Your goal:
From the records below, print exactly the lines starting at the one containing "The change puts" and ending at the one containing "The load of", ends included, and nothing else.
'''
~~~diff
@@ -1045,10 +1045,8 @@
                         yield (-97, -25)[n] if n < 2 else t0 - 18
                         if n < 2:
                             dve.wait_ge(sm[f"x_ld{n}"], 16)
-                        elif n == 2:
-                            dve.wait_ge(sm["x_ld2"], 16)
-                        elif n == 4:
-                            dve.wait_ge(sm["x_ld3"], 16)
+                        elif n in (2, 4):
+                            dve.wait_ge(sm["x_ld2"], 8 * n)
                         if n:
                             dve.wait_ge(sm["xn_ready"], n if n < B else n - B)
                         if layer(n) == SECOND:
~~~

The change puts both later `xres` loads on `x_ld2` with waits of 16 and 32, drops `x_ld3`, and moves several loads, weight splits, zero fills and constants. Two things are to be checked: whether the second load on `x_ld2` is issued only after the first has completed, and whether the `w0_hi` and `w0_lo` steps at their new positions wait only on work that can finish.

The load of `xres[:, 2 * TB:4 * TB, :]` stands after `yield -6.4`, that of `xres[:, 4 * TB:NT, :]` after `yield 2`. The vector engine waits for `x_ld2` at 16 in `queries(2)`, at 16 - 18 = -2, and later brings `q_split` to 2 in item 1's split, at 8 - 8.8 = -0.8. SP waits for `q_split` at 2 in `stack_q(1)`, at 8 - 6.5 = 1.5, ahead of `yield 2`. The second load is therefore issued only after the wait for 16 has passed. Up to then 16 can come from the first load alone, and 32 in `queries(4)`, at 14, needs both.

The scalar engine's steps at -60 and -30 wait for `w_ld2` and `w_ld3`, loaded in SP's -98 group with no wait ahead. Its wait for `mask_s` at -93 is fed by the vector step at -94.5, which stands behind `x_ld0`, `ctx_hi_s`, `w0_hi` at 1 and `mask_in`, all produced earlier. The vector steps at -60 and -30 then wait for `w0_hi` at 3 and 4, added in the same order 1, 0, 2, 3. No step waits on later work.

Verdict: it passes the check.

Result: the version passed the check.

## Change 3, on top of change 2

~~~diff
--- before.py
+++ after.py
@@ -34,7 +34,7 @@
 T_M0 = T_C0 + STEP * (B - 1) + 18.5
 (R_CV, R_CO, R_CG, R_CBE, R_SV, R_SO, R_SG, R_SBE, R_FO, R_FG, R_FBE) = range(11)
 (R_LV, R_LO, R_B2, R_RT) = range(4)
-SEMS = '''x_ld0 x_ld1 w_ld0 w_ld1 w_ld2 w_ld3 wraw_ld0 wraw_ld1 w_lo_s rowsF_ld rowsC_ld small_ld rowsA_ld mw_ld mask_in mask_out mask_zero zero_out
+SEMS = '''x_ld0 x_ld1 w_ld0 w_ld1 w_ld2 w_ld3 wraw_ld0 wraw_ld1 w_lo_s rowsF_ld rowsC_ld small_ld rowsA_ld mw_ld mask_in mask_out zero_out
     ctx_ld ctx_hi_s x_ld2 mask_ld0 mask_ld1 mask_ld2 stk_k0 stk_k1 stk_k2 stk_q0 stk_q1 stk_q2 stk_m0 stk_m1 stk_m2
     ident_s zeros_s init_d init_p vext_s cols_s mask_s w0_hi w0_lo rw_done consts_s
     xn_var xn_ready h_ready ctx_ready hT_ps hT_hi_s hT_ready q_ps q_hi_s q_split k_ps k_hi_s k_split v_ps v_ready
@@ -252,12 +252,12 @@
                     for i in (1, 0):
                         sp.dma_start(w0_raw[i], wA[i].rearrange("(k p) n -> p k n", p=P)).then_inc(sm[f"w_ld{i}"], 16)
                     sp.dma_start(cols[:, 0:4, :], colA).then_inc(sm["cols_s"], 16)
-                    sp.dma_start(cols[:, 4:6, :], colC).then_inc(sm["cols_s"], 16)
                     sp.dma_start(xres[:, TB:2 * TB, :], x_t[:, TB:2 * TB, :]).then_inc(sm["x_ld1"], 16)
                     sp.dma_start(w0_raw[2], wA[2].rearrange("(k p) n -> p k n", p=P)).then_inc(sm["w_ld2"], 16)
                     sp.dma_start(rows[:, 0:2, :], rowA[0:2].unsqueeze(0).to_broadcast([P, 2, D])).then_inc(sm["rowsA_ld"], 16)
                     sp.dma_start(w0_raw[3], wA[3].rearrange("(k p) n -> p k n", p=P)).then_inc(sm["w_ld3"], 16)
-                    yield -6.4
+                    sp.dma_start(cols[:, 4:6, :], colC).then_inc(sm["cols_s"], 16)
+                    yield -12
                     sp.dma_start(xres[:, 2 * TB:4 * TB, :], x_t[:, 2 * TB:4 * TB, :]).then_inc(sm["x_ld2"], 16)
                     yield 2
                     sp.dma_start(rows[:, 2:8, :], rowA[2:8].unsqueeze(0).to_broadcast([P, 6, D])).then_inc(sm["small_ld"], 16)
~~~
'''
'''
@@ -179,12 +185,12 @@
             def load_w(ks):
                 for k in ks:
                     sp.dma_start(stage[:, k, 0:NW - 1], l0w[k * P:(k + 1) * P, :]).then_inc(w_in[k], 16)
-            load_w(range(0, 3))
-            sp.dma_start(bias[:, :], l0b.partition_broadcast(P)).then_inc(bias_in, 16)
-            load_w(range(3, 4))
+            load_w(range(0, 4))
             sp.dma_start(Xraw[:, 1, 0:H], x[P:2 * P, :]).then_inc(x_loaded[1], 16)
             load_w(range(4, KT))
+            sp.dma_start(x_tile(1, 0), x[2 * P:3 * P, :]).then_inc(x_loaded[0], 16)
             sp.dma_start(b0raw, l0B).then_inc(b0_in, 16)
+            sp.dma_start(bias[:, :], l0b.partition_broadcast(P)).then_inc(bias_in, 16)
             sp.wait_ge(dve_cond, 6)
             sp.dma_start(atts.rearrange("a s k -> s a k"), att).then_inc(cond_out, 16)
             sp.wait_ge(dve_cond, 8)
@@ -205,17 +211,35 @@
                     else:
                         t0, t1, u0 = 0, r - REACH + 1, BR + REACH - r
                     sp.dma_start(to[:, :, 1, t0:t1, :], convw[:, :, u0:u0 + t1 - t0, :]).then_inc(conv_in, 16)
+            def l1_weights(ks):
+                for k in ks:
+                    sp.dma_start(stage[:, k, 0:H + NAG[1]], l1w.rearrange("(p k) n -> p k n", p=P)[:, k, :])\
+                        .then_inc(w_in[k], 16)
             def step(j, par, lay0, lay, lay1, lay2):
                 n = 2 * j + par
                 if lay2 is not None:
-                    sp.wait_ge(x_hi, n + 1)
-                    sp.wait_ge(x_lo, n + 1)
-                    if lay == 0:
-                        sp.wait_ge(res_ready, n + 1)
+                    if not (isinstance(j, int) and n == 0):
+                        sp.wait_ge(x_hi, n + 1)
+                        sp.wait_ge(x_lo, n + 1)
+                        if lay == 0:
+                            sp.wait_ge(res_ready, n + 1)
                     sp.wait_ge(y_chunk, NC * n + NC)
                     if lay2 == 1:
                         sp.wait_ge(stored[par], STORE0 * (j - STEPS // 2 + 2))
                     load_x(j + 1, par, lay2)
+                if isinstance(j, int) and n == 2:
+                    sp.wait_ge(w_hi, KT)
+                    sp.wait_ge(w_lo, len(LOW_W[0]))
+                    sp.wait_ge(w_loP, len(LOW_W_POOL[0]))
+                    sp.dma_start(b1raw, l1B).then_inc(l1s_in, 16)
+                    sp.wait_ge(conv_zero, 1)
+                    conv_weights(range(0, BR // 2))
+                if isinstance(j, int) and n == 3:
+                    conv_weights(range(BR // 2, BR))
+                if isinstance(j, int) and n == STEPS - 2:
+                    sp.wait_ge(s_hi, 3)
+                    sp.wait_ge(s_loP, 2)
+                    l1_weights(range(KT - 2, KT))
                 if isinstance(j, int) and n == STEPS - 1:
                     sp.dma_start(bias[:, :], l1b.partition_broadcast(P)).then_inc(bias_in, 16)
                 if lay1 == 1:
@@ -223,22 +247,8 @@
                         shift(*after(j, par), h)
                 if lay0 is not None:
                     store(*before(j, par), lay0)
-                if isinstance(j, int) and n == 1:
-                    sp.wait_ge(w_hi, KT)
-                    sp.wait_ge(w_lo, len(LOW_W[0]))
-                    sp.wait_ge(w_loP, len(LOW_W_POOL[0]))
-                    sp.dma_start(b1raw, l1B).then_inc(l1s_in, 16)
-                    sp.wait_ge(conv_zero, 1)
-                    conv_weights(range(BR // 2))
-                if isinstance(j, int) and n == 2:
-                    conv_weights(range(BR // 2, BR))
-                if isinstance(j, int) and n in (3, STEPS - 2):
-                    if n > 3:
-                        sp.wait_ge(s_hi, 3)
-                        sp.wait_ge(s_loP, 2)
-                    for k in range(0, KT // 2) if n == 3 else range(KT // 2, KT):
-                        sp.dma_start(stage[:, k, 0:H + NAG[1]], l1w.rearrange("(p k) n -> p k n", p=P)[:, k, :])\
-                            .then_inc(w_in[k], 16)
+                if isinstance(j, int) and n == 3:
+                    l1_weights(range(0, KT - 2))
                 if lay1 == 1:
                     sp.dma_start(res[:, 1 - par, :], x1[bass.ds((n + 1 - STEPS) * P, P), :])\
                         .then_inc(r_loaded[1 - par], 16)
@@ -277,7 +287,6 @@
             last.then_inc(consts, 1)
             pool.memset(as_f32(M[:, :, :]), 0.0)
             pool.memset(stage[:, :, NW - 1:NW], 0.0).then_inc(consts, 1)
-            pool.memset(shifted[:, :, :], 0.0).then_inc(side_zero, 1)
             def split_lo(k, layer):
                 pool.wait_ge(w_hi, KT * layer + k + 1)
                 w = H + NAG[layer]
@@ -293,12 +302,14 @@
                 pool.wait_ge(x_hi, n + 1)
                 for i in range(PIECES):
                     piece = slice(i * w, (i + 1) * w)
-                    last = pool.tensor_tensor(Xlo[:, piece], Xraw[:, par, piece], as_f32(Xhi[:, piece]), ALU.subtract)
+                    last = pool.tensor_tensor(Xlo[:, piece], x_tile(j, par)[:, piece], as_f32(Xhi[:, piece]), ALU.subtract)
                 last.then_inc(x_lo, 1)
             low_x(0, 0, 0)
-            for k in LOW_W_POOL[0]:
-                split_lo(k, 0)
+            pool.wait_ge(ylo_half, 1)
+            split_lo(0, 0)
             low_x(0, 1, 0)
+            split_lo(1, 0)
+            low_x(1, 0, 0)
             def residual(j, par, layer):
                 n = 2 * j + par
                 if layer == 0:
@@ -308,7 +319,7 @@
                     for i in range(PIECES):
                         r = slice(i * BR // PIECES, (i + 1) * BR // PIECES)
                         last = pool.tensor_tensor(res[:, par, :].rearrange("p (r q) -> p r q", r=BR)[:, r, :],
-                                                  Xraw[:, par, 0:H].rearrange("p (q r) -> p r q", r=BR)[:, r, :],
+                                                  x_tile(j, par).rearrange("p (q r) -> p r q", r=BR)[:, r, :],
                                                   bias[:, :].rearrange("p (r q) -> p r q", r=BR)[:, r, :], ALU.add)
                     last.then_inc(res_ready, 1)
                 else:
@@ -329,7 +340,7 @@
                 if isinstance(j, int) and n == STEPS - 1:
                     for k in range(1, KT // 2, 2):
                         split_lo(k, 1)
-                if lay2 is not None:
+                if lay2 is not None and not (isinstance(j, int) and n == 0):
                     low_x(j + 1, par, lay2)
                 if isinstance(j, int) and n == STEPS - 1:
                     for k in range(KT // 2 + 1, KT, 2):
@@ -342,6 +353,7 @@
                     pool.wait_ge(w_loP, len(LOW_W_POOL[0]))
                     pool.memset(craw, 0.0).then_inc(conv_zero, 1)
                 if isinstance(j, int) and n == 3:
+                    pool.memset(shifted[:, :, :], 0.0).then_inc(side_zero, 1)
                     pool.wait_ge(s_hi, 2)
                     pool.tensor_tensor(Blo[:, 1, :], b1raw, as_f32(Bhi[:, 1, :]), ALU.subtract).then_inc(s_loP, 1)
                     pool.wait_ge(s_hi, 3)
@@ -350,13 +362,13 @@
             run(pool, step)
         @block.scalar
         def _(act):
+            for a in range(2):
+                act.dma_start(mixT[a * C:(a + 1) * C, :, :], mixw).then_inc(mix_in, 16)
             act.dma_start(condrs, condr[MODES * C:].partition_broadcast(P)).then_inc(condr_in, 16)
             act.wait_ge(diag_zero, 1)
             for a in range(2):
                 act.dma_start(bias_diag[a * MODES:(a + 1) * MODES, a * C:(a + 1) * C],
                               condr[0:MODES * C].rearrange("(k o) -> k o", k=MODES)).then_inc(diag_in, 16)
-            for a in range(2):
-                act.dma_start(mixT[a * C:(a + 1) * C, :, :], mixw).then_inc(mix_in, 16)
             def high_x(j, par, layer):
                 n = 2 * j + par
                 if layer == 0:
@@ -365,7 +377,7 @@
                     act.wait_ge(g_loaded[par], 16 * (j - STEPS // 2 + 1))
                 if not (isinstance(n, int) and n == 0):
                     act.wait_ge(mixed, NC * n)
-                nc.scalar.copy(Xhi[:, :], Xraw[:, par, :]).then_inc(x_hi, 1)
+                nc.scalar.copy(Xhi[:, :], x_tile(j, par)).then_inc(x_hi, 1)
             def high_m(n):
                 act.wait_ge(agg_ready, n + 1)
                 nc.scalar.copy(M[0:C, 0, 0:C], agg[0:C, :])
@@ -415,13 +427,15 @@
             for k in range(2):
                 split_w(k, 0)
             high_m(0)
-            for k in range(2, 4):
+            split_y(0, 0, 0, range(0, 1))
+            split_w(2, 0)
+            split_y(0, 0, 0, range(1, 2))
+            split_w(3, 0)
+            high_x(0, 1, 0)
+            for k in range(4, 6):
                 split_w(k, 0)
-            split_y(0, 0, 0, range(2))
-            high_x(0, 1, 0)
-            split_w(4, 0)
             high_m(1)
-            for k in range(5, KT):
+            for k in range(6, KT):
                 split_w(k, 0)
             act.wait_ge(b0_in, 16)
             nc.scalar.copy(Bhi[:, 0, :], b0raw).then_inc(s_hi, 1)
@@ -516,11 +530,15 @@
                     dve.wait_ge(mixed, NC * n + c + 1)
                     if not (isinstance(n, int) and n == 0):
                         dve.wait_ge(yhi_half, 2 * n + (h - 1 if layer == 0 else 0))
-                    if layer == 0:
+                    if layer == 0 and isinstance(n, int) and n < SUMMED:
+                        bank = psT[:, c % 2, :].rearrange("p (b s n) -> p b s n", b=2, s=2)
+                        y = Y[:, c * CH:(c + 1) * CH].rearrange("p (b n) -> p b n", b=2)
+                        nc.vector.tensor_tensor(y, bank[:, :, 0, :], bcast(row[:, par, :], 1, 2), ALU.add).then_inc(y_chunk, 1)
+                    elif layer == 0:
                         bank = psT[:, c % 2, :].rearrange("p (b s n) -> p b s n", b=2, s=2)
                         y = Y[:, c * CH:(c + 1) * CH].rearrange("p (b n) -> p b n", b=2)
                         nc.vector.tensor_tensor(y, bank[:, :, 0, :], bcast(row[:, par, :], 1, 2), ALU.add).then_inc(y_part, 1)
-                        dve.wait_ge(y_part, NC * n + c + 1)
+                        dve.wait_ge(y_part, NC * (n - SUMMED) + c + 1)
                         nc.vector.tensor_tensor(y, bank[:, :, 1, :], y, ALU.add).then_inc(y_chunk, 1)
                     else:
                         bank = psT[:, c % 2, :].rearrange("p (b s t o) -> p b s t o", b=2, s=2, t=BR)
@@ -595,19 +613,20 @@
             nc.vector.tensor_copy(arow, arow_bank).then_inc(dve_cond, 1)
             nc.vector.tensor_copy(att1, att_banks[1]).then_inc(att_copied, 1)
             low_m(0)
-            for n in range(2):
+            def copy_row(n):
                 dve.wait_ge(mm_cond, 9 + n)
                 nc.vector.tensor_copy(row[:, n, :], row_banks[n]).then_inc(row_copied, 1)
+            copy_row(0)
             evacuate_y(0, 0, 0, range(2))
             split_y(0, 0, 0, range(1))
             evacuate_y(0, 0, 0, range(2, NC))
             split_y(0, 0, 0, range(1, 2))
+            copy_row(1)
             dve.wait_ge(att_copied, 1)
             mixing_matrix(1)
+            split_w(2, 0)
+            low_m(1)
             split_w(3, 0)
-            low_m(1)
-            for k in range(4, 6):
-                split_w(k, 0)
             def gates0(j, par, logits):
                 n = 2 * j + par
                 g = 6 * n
'''
Finished exercise:
The change puts both later `xres` loads on `x_ld2` with waits of 16 and 32, drops `x_ld3`, and moves several loads, weight splits, zero fills and constants. Two things are to be checked: whether the second load on `x_ld2` is issued only after the first has completed, and whether the `w0_hi` and `w0_lo` steps at their new positions wait only on work that can finish.

The load of `xres[:, 2 * TB:4 * TB, :]` stands after `yield -6.4`, that of `xres[:, 4 * TB:NT, :]` after `yield 2`. The vector engine waits for `x_ld2` at 16 in `queries(2)`, at 16 - 18 = -2, and later brings `q_split` to 2 in item 1's split, at 8 - 8.8 = -0.8. SP waits for `q_split` at 2 in `stack_q(1)`, at 8 - 6.5 = 1.5, ahead of `yield 2`. The second load is therefore issued only after the wait for 16 has passed. Up to then 16 can come from the first load alone, and 32 in `queries(4)`, at 14, needs both.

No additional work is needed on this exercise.